= Venues of the 1928 Winter Olympics =

For the 1928 Winter Olympics in St. Moritz, Switzerland, a total of five sports venues were used. The main stadium hosted the figure skating, ice hockey, and speed skating events. Skeleton was first held at the Cresta Run. Bobsleigh was held at the bob run. St. Moritz itself served as cross-country skiing venue and the cross-country part of the Nordic combined event. Weather gave two events run at these games problems, creating the largest margin of victory in Olympic history for one and the cancellation of the other.

==Venues==

| Venue | Sports | Capacity | Ref. |
|---|---|---|---|
| Around the hills of St. Moritz | Cross-country skiing, Nordic combined (cross-country skiing) | Not listed. |  |
| Cresta Run | Skeleton | Not listed. |  |
| Olympiaschanze St. Moritz | Nordic combined (ski jumping), Ski jumping | Not listed. |  |
| St. Moritz Olympic Ice Rink | Figure skating, Ice hockey, Speed skating | 4,000 |  |
| St. Moritz-Celerina Olympic Bobrun | Bobsleigh | Not listed. |  |

==During the Olympics==
The 50 km cross-country skiing event took place on 14 February around the hills of St. Moritz with time markers at Silvaplan (5 km), Sils (9.4 km), Plaun da Lei (15 km), Maloja (20 km), Isola (24 km), Fex (38 km), and Surlej (40 km) before returning to St. Moritz. There was an 1100 m) change in elevation during the 50 km race. The race was also unusual in the sense of the extreme change in weather when it started at nearly 0 F and ended at 77 F. It would produce the largest margin of victory in Olympic history with Sweden's Per-Erik Hedlund beating fellow Swede Gustaf Jonsson by 13 minutes and 27 seconds.
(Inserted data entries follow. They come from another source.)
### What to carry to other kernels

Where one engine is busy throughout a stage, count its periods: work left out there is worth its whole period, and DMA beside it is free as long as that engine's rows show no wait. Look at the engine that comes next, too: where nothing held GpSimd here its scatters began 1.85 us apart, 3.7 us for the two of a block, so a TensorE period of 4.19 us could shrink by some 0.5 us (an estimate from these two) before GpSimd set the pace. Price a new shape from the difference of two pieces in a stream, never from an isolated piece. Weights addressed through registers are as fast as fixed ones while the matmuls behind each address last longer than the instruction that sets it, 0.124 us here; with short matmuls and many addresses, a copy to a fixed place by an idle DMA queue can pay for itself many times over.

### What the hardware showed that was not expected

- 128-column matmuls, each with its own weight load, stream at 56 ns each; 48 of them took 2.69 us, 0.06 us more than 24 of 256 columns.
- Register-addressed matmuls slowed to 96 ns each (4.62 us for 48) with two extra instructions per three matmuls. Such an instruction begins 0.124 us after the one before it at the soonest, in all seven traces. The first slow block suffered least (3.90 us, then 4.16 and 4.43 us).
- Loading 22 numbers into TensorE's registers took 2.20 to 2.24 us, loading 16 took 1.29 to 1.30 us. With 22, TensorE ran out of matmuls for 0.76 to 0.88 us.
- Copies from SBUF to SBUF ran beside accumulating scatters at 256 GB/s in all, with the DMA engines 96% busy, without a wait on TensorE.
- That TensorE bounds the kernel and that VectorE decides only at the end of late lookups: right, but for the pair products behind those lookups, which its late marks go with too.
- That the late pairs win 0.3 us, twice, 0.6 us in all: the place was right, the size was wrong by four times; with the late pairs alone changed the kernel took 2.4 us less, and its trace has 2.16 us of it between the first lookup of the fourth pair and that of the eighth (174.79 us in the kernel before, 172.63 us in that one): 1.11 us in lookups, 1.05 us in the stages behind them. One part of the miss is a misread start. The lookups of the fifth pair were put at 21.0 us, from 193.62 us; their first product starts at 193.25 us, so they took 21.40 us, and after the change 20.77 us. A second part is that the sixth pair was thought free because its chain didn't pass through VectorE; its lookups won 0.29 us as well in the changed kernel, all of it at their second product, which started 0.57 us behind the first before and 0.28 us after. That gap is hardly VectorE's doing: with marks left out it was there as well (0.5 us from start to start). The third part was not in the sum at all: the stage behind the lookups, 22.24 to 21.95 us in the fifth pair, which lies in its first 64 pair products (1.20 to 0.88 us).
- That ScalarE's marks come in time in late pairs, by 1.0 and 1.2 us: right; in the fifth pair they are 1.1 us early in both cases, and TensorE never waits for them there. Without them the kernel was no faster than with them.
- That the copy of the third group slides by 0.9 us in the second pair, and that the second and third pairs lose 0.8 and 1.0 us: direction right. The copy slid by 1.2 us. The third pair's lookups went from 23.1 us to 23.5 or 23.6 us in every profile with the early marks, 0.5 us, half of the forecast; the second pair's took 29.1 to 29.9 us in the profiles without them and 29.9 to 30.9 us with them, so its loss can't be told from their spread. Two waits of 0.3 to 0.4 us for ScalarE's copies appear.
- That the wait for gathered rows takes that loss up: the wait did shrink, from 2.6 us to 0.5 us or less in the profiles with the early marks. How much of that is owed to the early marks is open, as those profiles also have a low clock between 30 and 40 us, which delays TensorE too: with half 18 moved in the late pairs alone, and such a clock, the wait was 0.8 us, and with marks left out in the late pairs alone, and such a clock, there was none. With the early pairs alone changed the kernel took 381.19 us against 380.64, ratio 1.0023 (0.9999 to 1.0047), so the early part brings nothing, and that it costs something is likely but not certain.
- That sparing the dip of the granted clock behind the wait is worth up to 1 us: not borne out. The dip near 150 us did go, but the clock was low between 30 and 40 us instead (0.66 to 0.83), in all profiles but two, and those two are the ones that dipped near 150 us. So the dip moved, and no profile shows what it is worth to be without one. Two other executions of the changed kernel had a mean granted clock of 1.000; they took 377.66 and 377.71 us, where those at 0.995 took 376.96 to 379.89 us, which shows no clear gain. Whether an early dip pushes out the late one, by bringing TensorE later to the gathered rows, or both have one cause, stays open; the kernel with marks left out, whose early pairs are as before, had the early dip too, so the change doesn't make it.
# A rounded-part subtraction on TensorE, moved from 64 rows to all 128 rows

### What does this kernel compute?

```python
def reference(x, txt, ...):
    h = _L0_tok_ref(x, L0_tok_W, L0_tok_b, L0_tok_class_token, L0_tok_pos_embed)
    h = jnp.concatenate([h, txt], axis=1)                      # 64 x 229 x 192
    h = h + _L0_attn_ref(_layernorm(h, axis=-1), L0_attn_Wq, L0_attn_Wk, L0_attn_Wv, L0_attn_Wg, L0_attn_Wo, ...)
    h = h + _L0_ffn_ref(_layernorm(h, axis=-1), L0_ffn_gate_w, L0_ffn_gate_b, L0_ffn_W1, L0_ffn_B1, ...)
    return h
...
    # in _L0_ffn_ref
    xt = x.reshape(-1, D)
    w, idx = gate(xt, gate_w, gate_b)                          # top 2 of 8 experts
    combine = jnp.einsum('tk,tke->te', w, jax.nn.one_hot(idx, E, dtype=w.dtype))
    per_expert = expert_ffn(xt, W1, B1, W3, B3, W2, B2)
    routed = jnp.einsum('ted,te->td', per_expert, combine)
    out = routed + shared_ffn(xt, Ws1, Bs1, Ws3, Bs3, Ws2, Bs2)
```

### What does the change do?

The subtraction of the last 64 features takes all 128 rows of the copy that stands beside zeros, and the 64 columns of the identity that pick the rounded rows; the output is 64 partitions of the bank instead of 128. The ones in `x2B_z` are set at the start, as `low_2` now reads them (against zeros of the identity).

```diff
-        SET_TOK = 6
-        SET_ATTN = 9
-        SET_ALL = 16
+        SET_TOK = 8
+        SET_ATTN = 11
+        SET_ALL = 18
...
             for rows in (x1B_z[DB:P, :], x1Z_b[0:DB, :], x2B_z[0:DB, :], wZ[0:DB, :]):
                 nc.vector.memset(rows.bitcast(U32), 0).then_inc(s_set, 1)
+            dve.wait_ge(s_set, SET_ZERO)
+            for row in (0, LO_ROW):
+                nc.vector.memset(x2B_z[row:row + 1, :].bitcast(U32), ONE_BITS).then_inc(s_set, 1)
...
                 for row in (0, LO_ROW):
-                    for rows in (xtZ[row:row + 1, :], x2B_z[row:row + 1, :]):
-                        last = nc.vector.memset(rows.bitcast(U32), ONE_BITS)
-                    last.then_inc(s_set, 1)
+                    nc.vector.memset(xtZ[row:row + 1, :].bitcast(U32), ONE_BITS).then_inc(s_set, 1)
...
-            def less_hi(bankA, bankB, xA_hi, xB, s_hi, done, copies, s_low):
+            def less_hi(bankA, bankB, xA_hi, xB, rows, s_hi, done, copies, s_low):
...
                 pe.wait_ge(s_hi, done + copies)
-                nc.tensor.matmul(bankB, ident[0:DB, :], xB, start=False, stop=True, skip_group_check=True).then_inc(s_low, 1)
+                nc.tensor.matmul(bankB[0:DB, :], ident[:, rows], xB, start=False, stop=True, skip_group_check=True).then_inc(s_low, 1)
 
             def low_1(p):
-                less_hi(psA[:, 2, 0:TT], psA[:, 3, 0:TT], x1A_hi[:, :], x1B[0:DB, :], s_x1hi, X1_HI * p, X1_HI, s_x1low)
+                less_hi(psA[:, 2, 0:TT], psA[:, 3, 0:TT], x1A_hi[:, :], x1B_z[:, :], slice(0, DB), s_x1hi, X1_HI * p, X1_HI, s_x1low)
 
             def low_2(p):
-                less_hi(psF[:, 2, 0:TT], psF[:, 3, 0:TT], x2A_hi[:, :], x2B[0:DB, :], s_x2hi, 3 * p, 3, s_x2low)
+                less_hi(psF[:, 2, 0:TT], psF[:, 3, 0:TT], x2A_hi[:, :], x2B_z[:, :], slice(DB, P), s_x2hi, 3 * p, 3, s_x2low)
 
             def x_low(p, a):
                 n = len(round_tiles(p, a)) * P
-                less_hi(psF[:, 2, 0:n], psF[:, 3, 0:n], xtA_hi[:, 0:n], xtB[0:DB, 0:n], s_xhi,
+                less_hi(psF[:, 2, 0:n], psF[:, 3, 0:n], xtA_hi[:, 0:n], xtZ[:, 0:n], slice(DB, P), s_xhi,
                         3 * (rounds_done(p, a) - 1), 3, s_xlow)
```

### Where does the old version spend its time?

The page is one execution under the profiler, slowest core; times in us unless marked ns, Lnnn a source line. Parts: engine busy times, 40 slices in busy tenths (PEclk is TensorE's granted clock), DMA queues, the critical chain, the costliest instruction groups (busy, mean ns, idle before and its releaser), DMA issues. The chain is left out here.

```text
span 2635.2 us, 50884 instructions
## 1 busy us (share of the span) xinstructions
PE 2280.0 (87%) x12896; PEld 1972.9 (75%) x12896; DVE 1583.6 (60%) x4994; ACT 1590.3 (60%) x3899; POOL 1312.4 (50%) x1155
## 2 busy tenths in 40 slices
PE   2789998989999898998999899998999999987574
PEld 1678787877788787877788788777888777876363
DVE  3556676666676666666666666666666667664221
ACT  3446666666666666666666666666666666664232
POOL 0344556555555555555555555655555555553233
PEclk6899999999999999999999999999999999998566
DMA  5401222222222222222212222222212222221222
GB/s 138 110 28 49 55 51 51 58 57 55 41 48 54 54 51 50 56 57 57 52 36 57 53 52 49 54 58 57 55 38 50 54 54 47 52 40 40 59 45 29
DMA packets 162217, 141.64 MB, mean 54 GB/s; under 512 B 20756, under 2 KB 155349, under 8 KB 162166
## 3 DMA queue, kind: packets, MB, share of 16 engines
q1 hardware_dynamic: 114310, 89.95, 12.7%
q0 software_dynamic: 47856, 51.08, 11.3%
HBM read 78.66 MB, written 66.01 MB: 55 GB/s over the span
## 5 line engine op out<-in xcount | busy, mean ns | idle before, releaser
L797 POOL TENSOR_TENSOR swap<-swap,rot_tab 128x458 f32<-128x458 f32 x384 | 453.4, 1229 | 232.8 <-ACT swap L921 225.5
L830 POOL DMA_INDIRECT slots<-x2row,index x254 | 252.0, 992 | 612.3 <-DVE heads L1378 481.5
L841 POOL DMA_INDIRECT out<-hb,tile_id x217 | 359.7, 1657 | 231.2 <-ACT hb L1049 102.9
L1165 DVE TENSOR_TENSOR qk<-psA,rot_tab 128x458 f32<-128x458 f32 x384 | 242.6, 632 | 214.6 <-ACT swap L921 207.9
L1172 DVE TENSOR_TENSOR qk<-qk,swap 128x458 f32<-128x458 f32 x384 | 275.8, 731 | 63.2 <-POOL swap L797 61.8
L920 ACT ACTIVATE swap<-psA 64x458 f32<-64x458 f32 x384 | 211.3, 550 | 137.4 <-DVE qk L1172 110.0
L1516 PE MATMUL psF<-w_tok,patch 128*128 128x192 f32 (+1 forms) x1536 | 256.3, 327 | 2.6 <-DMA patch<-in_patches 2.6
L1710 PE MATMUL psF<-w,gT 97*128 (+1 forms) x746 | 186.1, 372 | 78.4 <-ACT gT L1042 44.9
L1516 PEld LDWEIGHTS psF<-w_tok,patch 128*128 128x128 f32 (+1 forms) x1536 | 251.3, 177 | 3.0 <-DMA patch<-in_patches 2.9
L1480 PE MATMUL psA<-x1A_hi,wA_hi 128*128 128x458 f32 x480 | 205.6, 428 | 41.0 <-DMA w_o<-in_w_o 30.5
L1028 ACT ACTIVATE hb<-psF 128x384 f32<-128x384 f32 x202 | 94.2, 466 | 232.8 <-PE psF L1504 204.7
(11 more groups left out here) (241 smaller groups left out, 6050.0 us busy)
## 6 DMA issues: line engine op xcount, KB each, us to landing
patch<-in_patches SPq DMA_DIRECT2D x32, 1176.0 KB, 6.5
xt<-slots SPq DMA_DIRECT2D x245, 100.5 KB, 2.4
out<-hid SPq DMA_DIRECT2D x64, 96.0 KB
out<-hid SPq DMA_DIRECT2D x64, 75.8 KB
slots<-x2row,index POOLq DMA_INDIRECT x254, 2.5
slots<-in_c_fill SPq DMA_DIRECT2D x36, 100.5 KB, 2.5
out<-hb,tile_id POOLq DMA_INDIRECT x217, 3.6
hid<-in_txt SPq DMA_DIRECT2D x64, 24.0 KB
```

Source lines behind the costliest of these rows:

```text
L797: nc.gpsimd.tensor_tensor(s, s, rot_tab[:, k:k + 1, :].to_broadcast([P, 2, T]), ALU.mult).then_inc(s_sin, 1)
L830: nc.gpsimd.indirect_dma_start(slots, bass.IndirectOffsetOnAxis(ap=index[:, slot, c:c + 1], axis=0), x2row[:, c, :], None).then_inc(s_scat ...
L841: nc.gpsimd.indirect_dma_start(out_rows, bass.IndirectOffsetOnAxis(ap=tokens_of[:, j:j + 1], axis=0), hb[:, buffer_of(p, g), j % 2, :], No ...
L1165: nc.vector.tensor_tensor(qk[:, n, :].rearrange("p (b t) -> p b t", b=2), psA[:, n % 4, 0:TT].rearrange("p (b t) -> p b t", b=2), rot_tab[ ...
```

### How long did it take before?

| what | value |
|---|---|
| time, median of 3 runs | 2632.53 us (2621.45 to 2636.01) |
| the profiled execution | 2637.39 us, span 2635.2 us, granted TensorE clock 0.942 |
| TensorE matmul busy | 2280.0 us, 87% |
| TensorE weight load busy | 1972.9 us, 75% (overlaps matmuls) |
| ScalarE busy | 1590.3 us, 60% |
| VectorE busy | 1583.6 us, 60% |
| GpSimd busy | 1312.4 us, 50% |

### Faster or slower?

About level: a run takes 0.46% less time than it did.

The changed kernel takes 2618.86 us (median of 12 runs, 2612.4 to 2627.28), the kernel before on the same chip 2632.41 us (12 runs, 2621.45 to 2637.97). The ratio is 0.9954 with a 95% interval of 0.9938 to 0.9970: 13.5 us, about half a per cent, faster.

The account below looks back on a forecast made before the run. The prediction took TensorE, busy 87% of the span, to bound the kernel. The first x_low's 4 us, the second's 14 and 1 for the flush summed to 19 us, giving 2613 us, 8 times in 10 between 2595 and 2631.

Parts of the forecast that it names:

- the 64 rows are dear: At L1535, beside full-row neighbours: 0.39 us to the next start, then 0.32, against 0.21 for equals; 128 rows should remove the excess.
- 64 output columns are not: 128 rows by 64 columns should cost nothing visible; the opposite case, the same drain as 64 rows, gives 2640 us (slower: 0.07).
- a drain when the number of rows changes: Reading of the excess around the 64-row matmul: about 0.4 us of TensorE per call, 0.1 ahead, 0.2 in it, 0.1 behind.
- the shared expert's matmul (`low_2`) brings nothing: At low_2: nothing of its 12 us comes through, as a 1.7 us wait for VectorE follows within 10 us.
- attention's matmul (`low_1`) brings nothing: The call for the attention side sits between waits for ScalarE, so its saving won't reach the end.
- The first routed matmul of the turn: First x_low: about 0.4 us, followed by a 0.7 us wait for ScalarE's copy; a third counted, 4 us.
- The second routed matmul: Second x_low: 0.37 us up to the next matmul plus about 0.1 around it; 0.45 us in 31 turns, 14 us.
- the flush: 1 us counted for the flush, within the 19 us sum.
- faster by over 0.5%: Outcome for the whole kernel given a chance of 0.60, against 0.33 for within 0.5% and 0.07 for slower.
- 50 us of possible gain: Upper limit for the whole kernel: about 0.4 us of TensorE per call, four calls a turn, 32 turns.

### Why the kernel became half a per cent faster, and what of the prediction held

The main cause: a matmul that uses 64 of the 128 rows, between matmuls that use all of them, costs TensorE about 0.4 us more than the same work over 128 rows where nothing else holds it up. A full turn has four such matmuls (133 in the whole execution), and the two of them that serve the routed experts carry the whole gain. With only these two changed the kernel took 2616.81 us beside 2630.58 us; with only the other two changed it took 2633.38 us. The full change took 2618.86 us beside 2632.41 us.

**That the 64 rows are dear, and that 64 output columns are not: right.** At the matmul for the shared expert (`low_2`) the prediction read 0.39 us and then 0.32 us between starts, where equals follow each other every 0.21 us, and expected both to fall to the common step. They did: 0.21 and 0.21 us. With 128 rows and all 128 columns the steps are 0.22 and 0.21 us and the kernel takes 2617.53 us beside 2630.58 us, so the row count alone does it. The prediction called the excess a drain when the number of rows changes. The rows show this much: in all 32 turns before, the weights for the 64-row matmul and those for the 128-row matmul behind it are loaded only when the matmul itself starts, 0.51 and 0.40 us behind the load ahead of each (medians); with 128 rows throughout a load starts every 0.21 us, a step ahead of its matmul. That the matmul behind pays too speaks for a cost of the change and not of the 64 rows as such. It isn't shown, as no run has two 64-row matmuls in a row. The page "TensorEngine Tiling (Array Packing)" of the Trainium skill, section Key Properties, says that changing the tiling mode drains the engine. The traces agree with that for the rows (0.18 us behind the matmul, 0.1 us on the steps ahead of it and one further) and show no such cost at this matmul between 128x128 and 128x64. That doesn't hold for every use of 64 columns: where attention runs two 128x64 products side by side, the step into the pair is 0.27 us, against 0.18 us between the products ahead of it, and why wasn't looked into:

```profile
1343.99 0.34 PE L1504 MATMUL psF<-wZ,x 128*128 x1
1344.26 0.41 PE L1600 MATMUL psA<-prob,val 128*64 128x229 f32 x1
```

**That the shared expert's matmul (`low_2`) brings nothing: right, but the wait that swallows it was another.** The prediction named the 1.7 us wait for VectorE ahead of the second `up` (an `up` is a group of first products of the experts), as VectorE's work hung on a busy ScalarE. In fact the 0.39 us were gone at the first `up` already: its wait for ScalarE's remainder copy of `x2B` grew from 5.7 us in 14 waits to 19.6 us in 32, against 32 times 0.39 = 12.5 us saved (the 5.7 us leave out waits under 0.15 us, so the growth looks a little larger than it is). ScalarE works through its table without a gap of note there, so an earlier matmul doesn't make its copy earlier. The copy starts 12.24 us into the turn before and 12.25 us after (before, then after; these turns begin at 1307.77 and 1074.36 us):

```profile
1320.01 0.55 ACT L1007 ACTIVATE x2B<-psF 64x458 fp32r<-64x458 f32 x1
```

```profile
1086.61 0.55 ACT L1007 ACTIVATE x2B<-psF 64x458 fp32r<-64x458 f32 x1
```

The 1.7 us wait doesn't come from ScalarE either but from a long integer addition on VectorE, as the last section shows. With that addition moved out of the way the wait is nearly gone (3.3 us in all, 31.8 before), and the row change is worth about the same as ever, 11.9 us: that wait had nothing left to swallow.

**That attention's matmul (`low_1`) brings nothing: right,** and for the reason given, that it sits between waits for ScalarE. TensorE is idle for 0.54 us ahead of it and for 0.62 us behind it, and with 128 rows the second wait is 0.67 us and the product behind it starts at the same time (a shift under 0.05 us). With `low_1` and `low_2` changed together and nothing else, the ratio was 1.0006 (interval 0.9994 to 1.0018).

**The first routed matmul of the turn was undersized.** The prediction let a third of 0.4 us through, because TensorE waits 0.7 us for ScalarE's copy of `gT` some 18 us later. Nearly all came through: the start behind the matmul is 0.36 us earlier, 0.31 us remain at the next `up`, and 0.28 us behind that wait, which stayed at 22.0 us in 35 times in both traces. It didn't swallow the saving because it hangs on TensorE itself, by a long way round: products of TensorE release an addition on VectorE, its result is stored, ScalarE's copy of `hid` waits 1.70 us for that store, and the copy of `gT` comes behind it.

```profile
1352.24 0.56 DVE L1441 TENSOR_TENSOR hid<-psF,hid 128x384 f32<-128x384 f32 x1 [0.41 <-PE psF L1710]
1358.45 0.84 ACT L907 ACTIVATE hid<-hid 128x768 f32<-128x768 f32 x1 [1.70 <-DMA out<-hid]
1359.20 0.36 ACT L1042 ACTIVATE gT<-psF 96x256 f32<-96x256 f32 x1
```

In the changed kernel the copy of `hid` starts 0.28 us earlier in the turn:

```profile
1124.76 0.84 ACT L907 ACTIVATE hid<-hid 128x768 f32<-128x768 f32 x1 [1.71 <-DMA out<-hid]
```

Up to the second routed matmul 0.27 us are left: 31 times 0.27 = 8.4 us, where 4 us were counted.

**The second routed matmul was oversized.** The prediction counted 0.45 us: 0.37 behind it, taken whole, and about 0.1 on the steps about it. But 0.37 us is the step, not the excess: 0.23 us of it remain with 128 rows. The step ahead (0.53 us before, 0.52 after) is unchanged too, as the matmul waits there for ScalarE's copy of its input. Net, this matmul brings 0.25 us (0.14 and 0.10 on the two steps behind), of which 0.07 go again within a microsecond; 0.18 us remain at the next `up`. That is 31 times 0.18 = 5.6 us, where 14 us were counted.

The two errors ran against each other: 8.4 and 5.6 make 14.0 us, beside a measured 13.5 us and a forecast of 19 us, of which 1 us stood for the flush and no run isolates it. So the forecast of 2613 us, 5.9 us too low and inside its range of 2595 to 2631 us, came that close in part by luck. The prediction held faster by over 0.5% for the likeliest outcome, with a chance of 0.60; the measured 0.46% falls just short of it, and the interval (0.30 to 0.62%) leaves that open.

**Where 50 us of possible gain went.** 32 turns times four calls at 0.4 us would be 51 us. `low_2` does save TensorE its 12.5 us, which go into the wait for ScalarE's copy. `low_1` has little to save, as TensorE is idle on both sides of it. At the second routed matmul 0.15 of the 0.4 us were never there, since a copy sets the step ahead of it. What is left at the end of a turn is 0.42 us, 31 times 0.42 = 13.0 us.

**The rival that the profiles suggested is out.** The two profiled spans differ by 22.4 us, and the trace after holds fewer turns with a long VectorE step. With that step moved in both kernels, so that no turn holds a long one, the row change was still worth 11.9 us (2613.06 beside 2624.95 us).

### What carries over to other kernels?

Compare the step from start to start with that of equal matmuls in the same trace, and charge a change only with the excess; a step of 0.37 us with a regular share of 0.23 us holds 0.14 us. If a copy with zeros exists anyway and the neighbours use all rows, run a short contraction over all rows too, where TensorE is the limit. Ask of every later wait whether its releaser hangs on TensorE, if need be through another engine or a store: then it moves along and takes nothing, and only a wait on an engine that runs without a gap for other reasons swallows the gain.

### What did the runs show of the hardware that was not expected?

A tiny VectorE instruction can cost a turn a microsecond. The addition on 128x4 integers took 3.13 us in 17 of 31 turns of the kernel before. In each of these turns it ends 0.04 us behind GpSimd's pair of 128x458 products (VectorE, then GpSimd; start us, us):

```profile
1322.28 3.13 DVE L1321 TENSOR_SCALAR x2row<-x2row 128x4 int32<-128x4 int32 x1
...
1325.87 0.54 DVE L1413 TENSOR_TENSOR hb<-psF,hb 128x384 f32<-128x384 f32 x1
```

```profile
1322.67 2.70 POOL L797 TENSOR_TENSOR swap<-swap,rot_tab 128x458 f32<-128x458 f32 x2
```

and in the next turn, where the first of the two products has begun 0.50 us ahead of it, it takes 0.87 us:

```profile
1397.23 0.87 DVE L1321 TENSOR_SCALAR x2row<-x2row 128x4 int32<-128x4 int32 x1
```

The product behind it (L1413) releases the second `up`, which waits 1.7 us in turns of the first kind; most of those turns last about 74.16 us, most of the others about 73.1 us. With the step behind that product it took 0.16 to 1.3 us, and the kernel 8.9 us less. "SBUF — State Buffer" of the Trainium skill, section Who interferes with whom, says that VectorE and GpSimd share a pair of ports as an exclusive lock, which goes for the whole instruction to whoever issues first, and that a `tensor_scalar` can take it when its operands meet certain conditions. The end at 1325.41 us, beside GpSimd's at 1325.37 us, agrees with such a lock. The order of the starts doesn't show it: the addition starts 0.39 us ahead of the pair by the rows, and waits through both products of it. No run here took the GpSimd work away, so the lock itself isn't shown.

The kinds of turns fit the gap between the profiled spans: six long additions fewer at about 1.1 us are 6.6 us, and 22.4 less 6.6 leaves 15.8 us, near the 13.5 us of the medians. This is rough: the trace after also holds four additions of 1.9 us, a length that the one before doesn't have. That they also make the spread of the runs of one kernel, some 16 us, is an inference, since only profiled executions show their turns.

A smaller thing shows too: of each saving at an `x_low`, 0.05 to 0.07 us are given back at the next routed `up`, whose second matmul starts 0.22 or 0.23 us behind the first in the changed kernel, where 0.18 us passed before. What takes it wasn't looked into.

On that same day in the 10,000 m speed skating event at the ice rink, the event was stopped 2000 meters into the fifth and final pair due to thawing ice. Officials in charge ordered the day's times cancelled and the races rerun. The problem was that by the time the decision was reached to rerun the event, Norway had made it clear that American Irving Jaffee was event champion and had left for their home country. The contest was cancelled as a result. Skaters involved in the event considered it settled when Jaffee came from behind to edge Norway's Bernt Evensen in the opening pair. According to David Wallechinsky, most sports historians consider the 1928 10,000 m to be a non-event.

==After the Olympics==
All five venues used for these games were reused for the Winter Olympics held in St. Moritz twenty years later.

The bob run, which opened in 1904, is still in use and has hosted the FIBT World Championships a record 22 times, most recently in 2013.

The ski jump was built originally in 1905 and renovated in 1927 for the 1928 Games. It was renovated in 1963 to get it to the K-point of 90 m. It was closed in 2006.